::: Supplied records :::

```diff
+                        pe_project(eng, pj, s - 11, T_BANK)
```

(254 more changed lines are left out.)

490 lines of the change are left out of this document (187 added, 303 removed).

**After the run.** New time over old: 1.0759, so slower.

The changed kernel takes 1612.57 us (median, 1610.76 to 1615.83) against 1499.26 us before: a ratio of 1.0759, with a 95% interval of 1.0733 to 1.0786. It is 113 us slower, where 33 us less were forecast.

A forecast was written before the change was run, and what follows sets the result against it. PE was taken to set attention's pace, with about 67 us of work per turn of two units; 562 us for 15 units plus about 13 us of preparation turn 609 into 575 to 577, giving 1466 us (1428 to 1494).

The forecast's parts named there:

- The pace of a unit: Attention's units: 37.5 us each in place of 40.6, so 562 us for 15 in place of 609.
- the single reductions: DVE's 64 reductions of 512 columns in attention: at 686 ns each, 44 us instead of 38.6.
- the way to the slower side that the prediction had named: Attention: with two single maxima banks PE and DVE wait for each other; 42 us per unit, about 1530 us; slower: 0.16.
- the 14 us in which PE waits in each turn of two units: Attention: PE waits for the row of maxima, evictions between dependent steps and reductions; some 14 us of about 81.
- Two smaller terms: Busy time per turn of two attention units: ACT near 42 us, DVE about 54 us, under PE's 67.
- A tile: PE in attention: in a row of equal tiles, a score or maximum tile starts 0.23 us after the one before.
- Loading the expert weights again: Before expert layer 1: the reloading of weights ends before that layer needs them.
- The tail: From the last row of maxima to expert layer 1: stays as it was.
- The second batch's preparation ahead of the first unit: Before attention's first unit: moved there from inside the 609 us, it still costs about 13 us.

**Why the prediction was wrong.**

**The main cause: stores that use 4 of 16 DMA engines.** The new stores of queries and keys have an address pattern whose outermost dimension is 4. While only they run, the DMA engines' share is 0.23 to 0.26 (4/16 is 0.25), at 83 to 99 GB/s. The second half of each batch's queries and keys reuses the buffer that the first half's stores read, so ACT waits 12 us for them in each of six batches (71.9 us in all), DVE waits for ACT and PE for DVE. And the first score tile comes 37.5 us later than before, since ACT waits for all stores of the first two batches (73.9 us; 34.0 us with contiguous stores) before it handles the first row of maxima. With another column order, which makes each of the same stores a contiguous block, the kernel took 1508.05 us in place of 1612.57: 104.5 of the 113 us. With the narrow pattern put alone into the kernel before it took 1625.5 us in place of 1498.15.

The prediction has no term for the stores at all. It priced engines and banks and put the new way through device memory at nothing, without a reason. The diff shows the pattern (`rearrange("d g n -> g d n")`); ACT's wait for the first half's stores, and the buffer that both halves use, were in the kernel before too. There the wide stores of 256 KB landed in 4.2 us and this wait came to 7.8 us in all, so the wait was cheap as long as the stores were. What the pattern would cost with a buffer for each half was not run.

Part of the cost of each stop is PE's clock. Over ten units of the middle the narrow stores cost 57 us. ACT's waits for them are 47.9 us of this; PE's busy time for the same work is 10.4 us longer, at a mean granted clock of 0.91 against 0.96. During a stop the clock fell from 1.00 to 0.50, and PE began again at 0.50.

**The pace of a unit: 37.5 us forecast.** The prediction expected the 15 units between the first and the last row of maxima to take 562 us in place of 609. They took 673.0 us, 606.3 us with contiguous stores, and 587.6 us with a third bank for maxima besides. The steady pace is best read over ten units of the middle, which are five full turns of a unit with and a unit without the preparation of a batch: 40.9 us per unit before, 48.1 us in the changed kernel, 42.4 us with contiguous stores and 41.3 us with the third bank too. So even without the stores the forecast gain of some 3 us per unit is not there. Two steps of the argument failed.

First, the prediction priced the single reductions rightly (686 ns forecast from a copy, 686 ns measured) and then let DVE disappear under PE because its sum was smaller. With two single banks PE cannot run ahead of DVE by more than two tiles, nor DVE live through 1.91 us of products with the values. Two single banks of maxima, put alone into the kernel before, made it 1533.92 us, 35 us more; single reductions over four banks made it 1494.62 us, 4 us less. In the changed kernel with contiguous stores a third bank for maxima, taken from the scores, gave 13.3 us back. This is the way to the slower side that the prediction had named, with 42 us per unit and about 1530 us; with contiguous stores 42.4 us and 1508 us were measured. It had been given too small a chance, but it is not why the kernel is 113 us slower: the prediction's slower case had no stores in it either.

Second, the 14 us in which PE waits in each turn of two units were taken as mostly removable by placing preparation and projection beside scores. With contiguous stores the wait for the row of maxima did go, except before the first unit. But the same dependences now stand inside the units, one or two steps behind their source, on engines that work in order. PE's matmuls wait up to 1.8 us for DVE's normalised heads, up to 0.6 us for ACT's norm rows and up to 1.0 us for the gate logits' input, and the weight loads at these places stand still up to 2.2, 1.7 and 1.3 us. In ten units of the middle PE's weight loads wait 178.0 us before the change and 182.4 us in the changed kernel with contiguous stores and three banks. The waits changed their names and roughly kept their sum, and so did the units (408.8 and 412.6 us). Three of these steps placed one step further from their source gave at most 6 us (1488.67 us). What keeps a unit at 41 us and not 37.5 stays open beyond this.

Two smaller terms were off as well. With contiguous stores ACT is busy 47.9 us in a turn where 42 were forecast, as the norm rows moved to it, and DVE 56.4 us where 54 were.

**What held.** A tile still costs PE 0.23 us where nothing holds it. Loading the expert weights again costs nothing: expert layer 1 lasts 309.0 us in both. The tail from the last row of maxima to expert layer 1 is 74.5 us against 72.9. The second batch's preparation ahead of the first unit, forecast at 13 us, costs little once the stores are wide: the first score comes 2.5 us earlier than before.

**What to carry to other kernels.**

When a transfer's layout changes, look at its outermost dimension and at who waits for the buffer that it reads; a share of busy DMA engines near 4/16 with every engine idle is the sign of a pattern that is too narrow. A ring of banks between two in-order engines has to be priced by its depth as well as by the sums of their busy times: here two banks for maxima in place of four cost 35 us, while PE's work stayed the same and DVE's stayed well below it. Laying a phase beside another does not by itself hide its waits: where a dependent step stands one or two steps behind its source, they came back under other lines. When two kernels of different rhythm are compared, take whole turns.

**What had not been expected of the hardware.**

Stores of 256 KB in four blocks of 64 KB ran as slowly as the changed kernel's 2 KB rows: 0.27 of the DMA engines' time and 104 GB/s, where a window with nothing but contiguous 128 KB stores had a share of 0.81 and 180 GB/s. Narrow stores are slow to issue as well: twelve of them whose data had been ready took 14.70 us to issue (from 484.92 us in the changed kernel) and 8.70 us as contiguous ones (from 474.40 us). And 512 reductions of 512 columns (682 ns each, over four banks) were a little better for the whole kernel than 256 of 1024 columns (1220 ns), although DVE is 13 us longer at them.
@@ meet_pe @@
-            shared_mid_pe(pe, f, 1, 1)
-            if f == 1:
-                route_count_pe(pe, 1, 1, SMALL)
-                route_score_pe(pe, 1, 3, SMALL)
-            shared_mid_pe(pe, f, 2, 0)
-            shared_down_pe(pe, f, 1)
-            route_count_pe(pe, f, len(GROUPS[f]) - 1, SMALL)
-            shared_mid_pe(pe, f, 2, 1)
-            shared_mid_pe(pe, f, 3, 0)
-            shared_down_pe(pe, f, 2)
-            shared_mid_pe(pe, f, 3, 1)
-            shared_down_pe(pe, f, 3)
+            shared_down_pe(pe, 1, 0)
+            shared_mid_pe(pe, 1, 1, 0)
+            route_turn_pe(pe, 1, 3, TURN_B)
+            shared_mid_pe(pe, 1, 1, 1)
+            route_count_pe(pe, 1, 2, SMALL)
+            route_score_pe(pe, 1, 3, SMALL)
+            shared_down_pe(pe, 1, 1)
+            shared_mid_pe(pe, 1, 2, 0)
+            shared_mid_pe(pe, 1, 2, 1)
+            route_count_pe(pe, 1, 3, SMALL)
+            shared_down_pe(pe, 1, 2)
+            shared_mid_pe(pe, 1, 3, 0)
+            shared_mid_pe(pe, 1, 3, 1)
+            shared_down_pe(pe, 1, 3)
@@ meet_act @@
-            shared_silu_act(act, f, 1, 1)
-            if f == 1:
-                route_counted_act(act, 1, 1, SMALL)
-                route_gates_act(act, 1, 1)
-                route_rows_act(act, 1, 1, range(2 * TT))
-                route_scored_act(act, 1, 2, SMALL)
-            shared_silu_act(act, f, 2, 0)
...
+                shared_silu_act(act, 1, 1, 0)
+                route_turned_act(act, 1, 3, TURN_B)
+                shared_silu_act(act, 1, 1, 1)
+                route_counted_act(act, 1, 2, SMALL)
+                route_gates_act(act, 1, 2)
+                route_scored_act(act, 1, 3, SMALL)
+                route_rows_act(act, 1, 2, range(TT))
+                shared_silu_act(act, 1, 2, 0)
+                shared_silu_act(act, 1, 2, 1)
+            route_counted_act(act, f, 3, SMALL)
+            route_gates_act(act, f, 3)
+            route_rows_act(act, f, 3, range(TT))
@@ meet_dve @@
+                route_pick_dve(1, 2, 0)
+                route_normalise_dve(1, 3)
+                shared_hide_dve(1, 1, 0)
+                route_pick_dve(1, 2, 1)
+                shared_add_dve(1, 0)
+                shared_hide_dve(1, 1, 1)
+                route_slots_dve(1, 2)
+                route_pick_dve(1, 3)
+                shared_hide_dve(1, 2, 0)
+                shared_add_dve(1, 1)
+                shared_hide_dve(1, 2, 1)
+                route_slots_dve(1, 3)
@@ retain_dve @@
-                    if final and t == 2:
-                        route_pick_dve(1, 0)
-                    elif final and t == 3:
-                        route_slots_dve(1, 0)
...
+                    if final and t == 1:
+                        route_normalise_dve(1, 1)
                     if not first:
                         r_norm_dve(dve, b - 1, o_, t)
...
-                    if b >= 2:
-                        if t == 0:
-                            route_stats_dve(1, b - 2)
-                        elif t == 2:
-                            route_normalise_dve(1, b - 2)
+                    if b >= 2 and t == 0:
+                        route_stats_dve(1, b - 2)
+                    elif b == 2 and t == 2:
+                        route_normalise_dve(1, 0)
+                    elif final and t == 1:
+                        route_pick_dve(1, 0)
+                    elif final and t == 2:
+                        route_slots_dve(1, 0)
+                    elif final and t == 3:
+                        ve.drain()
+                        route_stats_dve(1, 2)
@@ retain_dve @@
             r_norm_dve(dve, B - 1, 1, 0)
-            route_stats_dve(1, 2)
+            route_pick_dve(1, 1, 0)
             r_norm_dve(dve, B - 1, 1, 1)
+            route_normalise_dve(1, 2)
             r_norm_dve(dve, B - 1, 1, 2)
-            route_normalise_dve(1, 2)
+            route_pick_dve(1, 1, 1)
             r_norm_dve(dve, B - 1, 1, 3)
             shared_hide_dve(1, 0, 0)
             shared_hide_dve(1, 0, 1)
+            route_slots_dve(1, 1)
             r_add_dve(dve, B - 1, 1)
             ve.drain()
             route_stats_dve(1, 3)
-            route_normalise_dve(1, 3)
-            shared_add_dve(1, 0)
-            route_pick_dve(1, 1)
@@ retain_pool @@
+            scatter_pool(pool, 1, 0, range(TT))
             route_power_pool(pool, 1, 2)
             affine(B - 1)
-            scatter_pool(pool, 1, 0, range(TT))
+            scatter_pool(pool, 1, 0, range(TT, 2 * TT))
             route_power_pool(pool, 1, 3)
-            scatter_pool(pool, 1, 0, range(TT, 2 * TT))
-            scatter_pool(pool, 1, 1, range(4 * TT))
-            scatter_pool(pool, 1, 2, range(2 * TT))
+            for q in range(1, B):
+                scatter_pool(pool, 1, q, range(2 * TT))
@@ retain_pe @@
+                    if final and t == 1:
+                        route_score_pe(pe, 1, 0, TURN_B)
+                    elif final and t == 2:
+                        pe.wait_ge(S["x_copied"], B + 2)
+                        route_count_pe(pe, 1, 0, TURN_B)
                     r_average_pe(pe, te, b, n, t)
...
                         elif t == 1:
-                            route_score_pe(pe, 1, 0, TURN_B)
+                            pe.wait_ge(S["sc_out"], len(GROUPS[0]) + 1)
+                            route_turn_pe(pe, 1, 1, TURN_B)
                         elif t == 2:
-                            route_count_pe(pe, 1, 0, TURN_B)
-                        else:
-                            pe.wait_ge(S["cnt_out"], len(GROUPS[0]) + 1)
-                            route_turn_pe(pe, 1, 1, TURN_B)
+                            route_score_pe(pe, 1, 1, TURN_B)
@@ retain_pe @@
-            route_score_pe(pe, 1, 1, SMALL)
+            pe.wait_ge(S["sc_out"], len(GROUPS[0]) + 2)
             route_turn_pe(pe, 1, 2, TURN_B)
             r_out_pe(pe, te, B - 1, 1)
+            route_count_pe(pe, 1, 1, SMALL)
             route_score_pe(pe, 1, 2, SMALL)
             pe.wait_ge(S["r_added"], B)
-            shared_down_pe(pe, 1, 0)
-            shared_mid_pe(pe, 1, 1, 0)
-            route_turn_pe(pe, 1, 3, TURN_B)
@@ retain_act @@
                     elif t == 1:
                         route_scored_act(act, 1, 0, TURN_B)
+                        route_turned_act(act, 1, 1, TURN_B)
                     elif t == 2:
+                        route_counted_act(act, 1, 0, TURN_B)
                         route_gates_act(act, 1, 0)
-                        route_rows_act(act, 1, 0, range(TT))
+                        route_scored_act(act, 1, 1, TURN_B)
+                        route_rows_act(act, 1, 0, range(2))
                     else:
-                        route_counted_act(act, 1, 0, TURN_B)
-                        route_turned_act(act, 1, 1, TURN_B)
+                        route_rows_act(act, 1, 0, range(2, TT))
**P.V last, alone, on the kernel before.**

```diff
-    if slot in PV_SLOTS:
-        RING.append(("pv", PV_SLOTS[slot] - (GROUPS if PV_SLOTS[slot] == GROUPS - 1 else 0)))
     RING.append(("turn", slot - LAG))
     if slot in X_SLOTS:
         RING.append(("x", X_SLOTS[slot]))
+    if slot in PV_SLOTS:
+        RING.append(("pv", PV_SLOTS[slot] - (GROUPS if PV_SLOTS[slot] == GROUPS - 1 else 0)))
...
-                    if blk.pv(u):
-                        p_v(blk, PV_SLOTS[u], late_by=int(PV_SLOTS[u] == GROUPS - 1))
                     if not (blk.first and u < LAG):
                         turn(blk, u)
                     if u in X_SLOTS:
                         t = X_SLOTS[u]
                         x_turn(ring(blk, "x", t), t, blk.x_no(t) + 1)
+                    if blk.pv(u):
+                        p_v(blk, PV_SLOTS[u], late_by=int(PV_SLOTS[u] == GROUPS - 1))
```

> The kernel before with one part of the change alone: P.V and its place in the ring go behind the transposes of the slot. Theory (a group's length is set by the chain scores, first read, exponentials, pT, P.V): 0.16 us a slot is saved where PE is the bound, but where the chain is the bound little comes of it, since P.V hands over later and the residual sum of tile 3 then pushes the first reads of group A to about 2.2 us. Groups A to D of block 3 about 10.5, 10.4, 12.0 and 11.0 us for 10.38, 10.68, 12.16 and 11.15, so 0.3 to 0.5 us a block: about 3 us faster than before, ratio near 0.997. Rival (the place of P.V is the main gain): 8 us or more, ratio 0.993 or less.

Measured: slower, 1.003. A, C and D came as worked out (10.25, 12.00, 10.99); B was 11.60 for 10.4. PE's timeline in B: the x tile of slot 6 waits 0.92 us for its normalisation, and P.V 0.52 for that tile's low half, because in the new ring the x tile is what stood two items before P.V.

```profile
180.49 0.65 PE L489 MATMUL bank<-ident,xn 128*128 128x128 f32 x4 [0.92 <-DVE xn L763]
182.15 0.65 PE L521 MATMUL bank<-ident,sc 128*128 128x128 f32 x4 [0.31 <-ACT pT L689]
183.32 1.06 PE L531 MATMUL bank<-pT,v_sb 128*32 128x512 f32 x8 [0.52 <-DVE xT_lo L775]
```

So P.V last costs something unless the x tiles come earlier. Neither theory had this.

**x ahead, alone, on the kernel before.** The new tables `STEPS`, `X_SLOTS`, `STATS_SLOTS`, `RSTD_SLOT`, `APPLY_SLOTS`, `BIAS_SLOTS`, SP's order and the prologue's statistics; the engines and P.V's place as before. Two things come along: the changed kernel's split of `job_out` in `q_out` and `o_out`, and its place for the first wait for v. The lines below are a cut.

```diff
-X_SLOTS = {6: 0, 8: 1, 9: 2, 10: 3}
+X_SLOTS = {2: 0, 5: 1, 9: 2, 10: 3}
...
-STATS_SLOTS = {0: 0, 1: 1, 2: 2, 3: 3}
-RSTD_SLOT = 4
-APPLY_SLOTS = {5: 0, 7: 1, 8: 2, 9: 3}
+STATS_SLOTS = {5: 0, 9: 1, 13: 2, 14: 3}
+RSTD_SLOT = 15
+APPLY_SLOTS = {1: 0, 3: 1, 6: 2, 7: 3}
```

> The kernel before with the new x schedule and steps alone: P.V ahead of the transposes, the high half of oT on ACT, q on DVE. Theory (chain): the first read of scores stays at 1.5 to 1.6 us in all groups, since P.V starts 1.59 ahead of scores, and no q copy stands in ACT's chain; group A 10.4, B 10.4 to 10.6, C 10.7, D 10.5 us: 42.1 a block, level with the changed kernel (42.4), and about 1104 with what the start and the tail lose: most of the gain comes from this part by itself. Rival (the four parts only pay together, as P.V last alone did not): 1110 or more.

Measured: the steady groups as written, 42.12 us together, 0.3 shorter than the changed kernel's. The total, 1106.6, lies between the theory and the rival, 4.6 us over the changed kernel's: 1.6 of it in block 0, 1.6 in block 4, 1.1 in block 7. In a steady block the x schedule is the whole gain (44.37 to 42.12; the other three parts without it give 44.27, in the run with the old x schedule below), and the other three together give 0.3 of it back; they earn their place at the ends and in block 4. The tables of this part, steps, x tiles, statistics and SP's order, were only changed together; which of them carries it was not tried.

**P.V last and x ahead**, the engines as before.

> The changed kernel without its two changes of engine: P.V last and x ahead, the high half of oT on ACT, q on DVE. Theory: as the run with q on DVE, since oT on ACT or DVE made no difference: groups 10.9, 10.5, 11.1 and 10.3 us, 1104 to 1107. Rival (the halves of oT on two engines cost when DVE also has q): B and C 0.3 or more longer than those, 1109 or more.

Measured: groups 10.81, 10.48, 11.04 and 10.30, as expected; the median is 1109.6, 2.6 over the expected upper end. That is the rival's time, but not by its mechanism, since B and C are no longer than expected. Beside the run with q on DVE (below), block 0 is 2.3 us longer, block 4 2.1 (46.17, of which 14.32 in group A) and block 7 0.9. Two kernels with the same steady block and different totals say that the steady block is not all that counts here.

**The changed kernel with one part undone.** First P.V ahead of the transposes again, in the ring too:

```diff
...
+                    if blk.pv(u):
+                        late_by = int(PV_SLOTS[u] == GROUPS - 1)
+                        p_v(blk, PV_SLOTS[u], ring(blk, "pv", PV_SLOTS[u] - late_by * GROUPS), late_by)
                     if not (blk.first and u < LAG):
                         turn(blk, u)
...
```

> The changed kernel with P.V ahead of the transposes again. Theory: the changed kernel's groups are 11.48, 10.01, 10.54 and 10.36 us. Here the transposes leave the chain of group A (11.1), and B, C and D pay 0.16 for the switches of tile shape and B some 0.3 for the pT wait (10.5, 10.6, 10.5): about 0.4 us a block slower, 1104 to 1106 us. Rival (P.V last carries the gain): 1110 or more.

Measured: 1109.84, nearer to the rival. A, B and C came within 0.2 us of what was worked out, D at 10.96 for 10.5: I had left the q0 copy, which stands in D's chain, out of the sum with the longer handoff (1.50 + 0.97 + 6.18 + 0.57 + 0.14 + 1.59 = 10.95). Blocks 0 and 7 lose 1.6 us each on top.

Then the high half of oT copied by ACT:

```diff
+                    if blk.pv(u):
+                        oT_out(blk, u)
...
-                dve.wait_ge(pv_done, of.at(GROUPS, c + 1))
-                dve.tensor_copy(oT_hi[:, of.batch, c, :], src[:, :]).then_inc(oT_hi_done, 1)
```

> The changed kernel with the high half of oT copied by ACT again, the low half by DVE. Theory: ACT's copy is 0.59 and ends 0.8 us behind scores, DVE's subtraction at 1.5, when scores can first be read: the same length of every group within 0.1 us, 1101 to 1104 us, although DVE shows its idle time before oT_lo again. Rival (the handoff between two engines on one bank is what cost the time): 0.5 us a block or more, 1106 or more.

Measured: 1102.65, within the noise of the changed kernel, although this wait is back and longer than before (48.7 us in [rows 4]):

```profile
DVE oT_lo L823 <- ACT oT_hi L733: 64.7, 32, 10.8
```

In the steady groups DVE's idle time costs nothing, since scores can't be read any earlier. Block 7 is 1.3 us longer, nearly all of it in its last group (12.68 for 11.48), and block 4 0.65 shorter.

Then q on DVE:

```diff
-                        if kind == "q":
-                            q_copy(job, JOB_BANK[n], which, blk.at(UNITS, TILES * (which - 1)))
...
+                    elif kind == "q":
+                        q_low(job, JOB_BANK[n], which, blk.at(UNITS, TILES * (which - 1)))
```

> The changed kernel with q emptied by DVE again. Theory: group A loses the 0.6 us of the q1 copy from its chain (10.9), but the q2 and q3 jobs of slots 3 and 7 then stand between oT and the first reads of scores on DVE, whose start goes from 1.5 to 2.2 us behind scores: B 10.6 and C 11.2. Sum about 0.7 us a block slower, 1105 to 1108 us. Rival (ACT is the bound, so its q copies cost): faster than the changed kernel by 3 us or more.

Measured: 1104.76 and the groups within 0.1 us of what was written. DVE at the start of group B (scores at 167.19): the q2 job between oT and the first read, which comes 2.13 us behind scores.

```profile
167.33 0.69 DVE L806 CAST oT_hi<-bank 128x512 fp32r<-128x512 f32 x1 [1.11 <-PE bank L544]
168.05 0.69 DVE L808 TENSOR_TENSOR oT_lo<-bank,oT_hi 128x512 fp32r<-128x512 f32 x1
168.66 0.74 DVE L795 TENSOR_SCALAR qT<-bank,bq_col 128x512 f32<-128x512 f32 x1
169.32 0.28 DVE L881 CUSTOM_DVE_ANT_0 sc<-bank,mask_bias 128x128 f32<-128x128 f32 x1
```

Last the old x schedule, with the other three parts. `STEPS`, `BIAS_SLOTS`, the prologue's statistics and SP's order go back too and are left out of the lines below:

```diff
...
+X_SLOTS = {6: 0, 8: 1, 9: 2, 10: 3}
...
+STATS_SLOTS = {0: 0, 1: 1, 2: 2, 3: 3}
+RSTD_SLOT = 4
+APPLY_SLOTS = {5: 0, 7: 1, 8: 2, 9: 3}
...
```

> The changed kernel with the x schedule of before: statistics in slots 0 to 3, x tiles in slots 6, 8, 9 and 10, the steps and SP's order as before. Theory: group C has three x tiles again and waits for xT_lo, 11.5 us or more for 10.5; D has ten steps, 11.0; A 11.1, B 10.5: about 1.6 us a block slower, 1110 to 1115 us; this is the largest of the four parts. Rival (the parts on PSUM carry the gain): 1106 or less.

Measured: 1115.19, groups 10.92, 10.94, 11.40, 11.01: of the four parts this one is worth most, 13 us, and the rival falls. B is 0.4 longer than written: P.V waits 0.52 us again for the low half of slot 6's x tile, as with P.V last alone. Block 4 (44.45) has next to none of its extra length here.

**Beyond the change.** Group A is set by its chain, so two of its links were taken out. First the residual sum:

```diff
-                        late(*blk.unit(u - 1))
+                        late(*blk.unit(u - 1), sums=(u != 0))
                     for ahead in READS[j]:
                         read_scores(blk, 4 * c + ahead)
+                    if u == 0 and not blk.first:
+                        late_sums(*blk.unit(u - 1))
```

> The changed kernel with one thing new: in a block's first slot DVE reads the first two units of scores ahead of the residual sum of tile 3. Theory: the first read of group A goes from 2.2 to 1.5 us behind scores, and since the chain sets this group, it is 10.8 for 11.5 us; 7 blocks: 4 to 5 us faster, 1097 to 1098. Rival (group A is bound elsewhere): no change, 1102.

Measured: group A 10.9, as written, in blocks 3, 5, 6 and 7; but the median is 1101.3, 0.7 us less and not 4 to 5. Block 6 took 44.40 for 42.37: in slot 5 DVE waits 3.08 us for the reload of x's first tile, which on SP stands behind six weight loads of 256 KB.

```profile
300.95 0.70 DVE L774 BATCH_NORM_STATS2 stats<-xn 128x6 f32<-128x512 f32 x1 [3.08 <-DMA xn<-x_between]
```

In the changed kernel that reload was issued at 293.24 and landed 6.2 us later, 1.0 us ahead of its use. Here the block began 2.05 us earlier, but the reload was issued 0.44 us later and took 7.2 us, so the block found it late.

:::

Your objective: Copy every line of the material above in which the string "through" can be found.

Task output:
The prediction has no term for the stores at all. It priced engines and banks and put the new way through device memory at nothing, without a reason. The diff shows the pattern (`rearrange("d g n -> g d n")`); ACT's wait for the first half's stores, and the buffer that both halves use, were in the kernel before too. There the wide stores of 256 KB landed in 4.2 us and this wait came to 7.8 us in all, so the wait was cheap as long as the stores were. What the pattern would cost with a buffer for each half was not run.
First, the prediction priced the single reductions rightly (686 ns forecast from a copy, 686 ns measured) and then let DVE disappear under PE because its sum was smaller. With two single banks PE cannot run ahead of DVE by more than two tiles, nor DVE live through 1.91 us of products with the values. Two single banks of maxima, put alone into the kernel before, made it 1533.92 us, 35 us more; single reductions over four banks made it 1494.62 us, 4 us less. In the changed kernel with contiguous stores a third bank for maxima, taken from the scores, gave 13.3 us back. This is the way to the slower side that the prediction had named, with 42 us per unit and about 1530 us; with contiguous stores 42.4 us and 1508 us were measured. It had been given too small a chance, but it is not why the kernel is 113 us slower: the prediction's slower case had no stores in it either.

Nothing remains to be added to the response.